| Posted: April 4th, 2011
Last week, the Chicago Housing Authority (CHA) began demolishing the last high-rise in its notorious Cabrini-Green development – the final step in its massive “Plan for Transformation.” Begun in 1999, the plan will eventually replace all Chicago’s old high-rise developments with new, mixed-income communities that are intended to offer decent housing in safe, vibrant communities. For more than two decades, I’ve been studying the CHA’s progress in addressing the myriad challenges with its housing, management, and residents, and offer my thoughts on what the end of the high-rises means for Chicago, and especially, for the families who lived there.
Chicago’s public housing residents – all extremely low-income – endured miserable conditions. Many had lived in CHA housing for decades; a surprising proportion had never lived anywhere else. But tearing the projects down inflicted new costs. CHA residents understandably resented having to move and, while acknowledging the problems, genuinely feared leaving their long-time homes.
From the outset, advocates worried that residents wouldn’t be allowed to return to the new housing being built – that they’d end up homeless or living in housing even worse than what they left behind.
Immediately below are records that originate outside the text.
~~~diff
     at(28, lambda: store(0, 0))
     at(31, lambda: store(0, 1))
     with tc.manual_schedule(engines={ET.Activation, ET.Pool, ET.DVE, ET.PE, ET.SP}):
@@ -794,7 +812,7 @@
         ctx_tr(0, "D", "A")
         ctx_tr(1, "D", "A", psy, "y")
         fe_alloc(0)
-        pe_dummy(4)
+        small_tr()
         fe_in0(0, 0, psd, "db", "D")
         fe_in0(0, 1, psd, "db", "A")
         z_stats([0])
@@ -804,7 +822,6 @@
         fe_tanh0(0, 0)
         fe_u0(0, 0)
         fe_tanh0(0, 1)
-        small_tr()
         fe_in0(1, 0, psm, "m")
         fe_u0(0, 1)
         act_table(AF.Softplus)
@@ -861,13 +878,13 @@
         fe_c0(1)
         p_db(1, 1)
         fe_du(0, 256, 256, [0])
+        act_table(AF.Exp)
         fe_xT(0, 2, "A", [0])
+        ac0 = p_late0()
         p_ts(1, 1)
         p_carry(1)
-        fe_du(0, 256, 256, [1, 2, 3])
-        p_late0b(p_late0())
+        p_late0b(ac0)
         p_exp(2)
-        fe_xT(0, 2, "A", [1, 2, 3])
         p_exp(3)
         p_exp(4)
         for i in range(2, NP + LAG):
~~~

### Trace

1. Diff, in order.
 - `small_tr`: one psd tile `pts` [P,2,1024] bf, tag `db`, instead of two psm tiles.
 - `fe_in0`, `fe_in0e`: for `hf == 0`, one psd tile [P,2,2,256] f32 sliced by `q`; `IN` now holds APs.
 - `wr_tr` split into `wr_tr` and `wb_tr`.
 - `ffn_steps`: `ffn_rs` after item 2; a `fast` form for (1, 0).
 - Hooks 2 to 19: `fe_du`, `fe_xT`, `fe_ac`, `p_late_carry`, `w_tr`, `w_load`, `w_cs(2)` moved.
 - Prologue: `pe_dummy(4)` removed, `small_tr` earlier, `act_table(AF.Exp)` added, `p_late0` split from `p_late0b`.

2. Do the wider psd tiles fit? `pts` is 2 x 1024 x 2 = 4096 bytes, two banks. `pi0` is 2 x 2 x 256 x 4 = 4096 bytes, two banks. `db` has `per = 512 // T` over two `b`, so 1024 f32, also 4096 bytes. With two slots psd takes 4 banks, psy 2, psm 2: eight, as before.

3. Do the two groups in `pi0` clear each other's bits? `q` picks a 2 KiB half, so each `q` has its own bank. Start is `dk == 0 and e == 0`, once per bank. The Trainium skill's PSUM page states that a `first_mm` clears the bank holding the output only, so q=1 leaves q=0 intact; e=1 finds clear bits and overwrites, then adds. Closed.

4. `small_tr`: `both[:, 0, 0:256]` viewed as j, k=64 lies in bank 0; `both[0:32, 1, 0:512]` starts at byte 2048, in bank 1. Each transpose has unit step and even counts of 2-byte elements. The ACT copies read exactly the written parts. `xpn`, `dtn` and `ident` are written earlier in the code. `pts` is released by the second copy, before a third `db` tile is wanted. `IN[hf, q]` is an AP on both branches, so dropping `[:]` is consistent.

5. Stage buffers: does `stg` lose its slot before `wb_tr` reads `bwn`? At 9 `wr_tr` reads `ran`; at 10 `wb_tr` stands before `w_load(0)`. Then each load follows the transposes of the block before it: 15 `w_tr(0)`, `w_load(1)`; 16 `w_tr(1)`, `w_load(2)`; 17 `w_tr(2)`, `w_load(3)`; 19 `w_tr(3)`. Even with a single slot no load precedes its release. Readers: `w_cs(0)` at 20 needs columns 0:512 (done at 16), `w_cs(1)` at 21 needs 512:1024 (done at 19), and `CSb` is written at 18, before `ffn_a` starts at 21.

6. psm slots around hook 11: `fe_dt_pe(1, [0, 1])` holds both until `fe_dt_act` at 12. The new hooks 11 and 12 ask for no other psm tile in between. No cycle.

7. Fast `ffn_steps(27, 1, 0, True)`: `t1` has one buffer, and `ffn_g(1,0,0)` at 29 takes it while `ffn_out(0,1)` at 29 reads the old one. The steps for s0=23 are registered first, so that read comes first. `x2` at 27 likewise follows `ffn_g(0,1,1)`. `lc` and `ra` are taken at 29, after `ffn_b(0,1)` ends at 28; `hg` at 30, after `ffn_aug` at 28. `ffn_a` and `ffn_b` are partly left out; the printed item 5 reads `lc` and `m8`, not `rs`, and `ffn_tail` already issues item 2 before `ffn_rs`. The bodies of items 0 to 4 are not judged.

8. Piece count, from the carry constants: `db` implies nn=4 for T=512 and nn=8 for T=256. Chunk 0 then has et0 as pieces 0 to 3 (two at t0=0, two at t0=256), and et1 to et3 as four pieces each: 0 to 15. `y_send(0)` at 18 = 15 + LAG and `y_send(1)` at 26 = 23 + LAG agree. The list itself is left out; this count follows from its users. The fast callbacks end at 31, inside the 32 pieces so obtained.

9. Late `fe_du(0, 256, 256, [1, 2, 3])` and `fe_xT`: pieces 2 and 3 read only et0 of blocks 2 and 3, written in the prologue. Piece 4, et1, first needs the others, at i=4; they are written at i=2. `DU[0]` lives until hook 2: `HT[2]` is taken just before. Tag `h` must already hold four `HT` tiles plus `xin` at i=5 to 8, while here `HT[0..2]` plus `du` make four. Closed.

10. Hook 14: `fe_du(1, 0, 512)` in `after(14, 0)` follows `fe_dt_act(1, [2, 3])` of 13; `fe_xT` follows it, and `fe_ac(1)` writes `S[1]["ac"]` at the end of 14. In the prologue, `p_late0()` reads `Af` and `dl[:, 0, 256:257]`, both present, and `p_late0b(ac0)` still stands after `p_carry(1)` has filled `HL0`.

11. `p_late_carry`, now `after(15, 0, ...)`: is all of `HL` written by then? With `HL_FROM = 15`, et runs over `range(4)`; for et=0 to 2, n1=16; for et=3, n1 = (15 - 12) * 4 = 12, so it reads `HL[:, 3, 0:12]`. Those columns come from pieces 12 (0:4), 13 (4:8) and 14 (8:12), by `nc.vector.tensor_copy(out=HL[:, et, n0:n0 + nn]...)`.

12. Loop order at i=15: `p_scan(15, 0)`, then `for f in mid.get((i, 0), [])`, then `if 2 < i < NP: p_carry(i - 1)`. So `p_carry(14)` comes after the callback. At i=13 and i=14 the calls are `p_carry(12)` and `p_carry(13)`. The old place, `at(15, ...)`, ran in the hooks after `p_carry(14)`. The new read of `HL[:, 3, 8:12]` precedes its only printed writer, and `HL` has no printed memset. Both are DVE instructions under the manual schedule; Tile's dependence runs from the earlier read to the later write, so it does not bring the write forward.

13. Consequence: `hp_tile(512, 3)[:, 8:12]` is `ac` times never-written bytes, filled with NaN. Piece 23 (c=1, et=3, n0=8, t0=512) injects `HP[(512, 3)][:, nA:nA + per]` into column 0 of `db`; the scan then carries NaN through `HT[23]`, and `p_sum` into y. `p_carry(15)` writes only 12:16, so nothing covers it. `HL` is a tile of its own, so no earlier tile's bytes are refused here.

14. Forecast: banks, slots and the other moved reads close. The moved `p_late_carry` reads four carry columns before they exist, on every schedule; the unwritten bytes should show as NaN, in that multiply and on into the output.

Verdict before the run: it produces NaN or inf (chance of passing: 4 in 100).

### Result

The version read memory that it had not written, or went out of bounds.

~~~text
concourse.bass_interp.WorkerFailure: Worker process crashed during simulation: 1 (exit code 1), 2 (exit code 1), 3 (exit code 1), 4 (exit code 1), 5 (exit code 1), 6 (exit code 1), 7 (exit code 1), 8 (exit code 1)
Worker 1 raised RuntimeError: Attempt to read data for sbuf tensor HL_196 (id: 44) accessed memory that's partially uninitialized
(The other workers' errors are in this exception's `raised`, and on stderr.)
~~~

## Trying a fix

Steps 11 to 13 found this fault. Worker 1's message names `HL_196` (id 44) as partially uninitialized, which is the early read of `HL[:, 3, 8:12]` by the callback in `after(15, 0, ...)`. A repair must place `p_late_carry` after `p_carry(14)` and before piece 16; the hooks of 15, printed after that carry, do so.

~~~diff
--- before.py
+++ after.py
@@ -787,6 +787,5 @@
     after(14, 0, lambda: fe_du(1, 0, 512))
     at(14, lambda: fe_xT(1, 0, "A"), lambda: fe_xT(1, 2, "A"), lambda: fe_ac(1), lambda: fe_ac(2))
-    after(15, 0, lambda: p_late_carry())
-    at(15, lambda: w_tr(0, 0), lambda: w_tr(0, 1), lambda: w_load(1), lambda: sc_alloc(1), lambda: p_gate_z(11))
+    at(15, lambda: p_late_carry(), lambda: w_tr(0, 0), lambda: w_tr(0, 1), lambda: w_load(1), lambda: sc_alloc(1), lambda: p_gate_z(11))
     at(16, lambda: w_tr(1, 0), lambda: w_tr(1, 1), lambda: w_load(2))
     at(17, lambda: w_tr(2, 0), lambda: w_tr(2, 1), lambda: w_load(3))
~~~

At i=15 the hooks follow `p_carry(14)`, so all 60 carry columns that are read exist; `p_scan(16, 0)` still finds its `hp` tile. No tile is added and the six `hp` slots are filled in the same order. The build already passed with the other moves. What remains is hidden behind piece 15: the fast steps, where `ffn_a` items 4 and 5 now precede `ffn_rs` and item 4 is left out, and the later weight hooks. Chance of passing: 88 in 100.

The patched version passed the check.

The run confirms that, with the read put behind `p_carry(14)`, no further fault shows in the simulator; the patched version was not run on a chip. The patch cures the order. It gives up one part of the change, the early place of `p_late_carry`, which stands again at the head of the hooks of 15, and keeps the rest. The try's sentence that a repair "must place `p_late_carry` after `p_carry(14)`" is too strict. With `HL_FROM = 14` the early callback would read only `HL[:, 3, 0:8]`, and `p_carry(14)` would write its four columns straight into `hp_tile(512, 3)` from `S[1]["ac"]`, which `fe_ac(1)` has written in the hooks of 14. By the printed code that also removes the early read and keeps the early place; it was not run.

Because Cabrini sits in an affluent neighborhood, some advocates saw its revitalization as a thinly-disguised effort to rid the community of poor African Americans. Litigation held up demolition for more than a decade.
But my research on other Chicago projects demolished over the past decade suggests that most Cabrini residents will end up in substantially better housing and dramatically safer neighborhoods. Adults will enjoy reduced anxiety and fear, children will be able to play safely outside, and everybody will sleep more soundly.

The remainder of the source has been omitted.